Соня не поняла, что случилось. Все было слишком стремительно для её заторможенного сознания. Она заметила только, что лысый сделал какое-то резкое движение рукой в сторону Макса. А в следующее мгновение Камиль уже лежал под грубым ботинком Моронского, прижатый щекой к полу. Дуло пистолета, оказавшегося в руках Макса, упиралось лысому в ухо.
Люди Мора не шелохнулись. Да и сама Соня даже испугаться не успела.
— Занозу выбрось! — сказал Макс лысому и тут только Соня заметила в руке у того нож.
— Хлыст убери! — сдавленно проскрипел Камиль.
— Не скули! — Моронский сильнее придавил его шею тяжелым ботинком к полу, продолжая буравить пистолетом ухо. Другую руку выставил вперёд, преграждая путь Джамалю.
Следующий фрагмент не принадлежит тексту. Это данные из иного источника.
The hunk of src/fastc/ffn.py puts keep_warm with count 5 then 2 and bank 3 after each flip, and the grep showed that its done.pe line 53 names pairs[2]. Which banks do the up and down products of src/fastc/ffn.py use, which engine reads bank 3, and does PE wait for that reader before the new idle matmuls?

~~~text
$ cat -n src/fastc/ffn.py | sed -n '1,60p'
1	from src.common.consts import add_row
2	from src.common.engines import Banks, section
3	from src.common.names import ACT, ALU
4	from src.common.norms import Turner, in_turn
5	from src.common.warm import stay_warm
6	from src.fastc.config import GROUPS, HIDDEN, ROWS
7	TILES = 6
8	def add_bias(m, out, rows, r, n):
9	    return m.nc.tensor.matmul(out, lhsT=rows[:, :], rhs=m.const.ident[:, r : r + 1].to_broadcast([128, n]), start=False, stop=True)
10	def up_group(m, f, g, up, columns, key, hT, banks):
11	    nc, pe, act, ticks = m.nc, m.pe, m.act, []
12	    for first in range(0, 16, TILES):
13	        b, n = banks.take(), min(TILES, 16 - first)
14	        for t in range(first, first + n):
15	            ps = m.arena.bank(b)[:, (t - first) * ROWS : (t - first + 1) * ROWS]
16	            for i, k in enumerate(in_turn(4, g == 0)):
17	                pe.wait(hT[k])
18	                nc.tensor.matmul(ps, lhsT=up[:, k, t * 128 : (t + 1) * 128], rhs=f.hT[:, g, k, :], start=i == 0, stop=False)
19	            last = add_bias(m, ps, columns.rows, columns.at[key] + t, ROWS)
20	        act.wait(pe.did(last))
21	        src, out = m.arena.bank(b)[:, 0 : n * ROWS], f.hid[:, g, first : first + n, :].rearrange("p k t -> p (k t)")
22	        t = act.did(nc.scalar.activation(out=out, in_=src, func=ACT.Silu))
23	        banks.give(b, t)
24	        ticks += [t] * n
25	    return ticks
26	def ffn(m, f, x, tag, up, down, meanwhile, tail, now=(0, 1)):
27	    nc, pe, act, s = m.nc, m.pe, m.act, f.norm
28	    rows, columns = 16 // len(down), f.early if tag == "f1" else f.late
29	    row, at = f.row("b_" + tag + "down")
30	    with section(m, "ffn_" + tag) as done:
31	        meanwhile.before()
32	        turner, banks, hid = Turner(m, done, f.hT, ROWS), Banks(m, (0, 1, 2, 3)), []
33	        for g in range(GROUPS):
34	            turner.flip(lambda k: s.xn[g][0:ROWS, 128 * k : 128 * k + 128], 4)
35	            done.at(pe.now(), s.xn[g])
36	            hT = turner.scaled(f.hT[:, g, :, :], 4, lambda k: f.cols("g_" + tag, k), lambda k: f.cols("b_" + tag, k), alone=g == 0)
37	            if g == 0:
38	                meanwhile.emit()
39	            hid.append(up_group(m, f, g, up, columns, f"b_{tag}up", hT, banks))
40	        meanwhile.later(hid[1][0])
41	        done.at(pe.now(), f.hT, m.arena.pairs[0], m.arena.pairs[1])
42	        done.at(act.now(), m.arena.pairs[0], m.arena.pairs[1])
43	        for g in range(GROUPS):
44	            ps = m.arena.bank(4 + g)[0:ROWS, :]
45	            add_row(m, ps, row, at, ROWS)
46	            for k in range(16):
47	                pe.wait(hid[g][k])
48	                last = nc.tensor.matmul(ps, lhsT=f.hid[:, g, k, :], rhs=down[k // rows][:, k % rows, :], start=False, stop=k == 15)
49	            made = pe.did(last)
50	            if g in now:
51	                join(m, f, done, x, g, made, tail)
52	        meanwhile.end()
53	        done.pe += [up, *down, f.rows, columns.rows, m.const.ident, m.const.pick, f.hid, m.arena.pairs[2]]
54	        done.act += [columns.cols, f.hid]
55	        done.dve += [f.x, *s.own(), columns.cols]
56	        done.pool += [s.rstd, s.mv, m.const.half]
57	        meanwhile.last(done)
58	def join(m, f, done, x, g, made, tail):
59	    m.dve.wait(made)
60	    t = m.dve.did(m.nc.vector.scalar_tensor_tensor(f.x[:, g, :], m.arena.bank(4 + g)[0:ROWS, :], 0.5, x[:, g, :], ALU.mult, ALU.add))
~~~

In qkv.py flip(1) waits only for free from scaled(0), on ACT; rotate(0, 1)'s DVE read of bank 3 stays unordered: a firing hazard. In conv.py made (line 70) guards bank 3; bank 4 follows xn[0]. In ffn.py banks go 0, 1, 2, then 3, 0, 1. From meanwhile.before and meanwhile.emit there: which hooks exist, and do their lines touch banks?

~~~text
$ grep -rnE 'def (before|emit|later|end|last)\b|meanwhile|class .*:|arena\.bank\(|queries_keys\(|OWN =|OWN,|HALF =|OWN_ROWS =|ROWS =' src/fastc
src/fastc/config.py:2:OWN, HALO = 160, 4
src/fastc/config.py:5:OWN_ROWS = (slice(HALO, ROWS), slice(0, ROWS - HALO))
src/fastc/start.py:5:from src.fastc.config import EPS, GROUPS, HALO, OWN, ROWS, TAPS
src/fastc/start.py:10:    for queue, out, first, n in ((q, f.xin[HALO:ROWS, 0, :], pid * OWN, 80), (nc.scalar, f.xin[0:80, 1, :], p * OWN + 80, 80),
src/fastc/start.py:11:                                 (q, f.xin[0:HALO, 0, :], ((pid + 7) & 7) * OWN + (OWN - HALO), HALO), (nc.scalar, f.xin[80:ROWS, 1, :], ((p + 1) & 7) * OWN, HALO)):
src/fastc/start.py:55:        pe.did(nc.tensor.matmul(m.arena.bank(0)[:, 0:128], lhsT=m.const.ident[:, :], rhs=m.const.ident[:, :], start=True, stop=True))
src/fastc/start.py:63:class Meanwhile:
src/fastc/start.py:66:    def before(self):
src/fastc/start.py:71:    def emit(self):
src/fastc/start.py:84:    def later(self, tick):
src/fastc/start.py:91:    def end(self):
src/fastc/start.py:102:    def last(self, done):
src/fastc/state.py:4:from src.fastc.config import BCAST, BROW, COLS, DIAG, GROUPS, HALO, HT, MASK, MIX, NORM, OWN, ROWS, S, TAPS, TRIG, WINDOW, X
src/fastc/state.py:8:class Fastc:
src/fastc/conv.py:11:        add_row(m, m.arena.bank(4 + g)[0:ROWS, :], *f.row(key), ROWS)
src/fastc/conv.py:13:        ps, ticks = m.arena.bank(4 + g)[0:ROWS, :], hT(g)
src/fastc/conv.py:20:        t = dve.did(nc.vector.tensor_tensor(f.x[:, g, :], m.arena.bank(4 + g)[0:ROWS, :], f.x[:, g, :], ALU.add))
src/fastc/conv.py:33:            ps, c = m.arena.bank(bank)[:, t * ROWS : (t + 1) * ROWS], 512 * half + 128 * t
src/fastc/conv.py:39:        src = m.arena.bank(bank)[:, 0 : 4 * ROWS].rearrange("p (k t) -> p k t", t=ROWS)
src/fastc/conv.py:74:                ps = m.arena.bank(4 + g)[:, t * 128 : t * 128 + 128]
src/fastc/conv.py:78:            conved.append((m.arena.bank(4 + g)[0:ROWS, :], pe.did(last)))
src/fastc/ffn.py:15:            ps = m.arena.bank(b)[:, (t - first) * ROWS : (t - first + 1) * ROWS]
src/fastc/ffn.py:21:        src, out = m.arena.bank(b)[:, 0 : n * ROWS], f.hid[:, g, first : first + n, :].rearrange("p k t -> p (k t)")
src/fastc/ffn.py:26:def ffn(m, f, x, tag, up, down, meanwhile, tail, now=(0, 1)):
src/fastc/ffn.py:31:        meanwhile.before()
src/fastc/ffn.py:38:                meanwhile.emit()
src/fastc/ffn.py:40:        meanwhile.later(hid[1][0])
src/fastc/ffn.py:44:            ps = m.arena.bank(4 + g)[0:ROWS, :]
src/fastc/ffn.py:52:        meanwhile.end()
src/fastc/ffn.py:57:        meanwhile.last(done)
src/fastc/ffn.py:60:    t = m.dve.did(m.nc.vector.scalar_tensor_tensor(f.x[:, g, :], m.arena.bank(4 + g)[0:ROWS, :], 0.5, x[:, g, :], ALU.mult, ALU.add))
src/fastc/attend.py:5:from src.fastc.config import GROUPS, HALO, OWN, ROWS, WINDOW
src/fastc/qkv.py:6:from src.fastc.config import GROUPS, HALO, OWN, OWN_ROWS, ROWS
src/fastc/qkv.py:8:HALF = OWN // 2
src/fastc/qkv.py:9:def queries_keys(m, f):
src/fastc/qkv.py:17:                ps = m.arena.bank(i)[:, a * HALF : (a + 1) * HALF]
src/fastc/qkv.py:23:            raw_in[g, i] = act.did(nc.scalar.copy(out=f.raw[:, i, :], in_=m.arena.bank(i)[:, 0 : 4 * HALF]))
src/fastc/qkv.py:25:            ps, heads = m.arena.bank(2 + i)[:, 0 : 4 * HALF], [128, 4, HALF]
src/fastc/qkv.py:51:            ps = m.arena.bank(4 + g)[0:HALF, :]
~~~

— Каха, Джама. Давайте отпустим девочек и поговорим, как цивилизованные. Иначе, мои друзья разнесут этот келдым, а лысый потяжелеет грамм на восемь-шестнадцать. Мне мух на него не жалко.
Джамаль быстро заговорил по-турецки. Каха повелительно каркнул что-то в ответ. Через мгновение Камиль оскалился, но холодное оружие из зажатой кисти выпустил. Макс убрал подошву с его шеи и носком ботинка быстро отбросил нож в сторону к ногам своей охраны. Однако, с прицела не снял. Поиграл желваками.
— Ну, что? Отпускаем чаек и садимся, разговариваем, как воспитанные люди с общими интересами? — он обвёл жестким взглядом всех присутствующих мужчин.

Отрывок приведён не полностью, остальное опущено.